Monday, October 3, 2022

Medical pot proposal gets bipartisan support in NC Senate

RALEIGH, NC ( Associated Press) — Marijuana will be legalized for medical use in North Carolina with a prescription and purchased through dozens of tightly regulated dispensaries in a measure that won preliminary approval Thursday in the Senate.

The law, which has received strong bipartisan support, could help people facing more than a dozen different “debilitating medical conditions” in which their doctors declare the health benefits of smoking or using cannabis.

The main sponsors of the bill, however, focused on providing relief to patients suffering from incurable diseases that bring unbearable pain and suffering, while preventing them from acting illegally.

“It is our duty as lawmakers to pass laws that help those in need of our help,” said Brunswick County Republican Sen. Bill Rabon, who has been a cancer survivor, Brunswick County Republican Sen. Worked on the law for five years. “It’s not going to make them feel embarrassed or reluctant to seek help if it’s been recommended to them by their physician.”

Seventeen of the 25 Republicans and all but two Democrats voted on Thursday for the bill, which passed 35-10 and needs another affirmative vote next week before it enters the House.

Many House Republicans have been skeptical about legalizing cannabis in any form. Speaker Tim Moore said Thursday that he believes medical marijuana will have to wait until 2023. Legislative leaders aim to postpone this year’s business session to around July 1.

Still, the Senate’s affirmative vote, which included Chamber Leader Phil Berger’s “yes,” shows just how far political and public sentiment has come in the Bible Belt state on medical marijuana.
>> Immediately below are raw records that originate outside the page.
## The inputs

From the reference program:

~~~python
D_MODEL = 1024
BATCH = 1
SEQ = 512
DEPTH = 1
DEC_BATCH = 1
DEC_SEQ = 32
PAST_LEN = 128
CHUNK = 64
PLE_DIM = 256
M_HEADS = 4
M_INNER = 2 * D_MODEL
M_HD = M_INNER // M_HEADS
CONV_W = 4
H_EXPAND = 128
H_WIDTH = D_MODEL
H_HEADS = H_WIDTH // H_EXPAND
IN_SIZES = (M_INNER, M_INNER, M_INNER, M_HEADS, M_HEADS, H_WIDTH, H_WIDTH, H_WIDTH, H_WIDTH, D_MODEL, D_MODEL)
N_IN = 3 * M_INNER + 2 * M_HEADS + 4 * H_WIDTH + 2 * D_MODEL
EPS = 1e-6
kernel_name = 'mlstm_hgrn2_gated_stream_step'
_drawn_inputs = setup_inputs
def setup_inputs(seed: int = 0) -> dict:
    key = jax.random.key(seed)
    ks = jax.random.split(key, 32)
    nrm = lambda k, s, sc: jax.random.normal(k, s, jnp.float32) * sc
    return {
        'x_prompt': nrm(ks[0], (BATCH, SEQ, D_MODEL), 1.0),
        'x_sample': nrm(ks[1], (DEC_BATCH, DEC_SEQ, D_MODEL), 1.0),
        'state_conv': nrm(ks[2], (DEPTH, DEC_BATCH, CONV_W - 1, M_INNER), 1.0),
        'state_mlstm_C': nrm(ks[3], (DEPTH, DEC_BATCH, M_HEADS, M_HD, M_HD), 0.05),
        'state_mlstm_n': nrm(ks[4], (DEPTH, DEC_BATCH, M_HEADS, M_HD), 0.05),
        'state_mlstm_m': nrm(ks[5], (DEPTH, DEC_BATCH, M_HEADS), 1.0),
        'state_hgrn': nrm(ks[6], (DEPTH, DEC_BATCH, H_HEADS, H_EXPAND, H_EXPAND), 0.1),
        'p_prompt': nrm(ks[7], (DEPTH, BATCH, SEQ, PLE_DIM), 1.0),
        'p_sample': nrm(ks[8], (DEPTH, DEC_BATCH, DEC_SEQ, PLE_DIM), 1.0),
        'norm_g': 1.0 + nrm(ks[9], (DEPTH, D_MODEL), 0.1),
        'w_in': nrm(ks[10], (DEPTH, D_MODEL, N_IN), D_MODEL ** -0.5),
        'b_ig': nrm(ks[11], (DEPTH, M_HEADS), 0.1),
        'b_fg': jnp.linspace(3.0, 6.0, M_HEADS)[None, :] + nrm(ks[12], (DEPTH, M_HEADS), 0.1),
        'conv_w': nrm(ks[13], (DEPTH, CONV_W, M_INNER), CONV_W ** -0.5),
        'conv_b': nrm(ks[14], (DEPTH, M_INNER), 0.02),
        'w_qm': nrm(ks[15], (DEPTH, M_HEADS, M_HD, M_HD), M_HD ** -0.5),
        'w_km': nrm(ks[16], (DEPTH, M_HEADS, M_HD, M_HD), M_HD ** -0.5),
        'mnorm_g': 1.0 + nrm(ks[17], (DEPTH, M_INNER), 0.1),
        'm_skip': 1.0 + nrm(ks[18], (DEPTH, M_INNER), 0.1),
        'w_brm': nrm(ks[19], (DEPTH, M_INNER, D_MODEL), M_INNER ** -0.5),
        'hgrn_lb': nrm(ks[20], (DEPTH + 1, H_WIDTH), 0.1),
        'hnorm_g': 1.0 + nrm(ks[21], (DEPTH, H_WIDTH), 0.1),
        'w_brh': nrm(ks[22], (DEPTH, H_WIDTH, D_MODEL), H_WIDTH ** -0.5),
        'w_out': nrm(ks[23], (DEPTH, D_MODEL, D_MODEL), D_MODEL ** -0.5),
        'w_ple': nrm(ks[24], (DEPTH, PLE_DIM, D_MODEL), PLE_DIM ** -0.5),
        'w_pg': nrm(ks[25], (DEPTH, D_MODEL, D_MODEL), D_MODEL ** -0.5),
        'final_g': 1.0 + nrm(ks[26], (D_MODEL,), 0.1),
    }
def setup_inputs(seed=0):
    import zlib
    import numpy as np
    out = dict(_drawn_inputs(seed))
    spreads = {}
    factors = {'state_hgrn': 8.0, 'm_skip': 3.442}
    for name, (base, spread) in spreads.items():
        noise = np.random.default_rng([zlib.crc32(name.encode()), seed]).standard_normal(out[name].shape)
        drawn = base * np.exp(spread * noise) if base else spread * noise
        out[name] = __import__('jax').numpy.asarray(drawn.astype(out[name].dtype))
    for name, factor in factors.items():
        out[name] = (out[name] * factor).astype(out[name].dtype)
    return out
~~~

Rabon has said that polls show that support for the idea is strong across all population groups, including evangelical Christians.

The bill worked its way through several committees last summer. before resurfacing this week, Senators have heard from passionate speakers Those with severe illness say marijuana can ease pain or help them lead more normal lives.

According to the National Convention of State Legislatures, thirty-seven states and the District of Columbia allow the medical use of cannabis products.

“The time for action in North Carolina is now,” said Wake County Democratic Sen. Willie Nickel, who recalled how his father used marijuana illegally three decades ago as he was dying of cancer. Were. Marijuana for recreational use will remain illegal.

Bill opponents have said the health benefits of marijuana are uncertain and the health risks are too great.

“We spent billions of dollars … to get people to stop smoking[and]now we’re voting on a new version of Big Tobacco,” said Harnett County Republican Sen. Jim Bergin, who did not vote.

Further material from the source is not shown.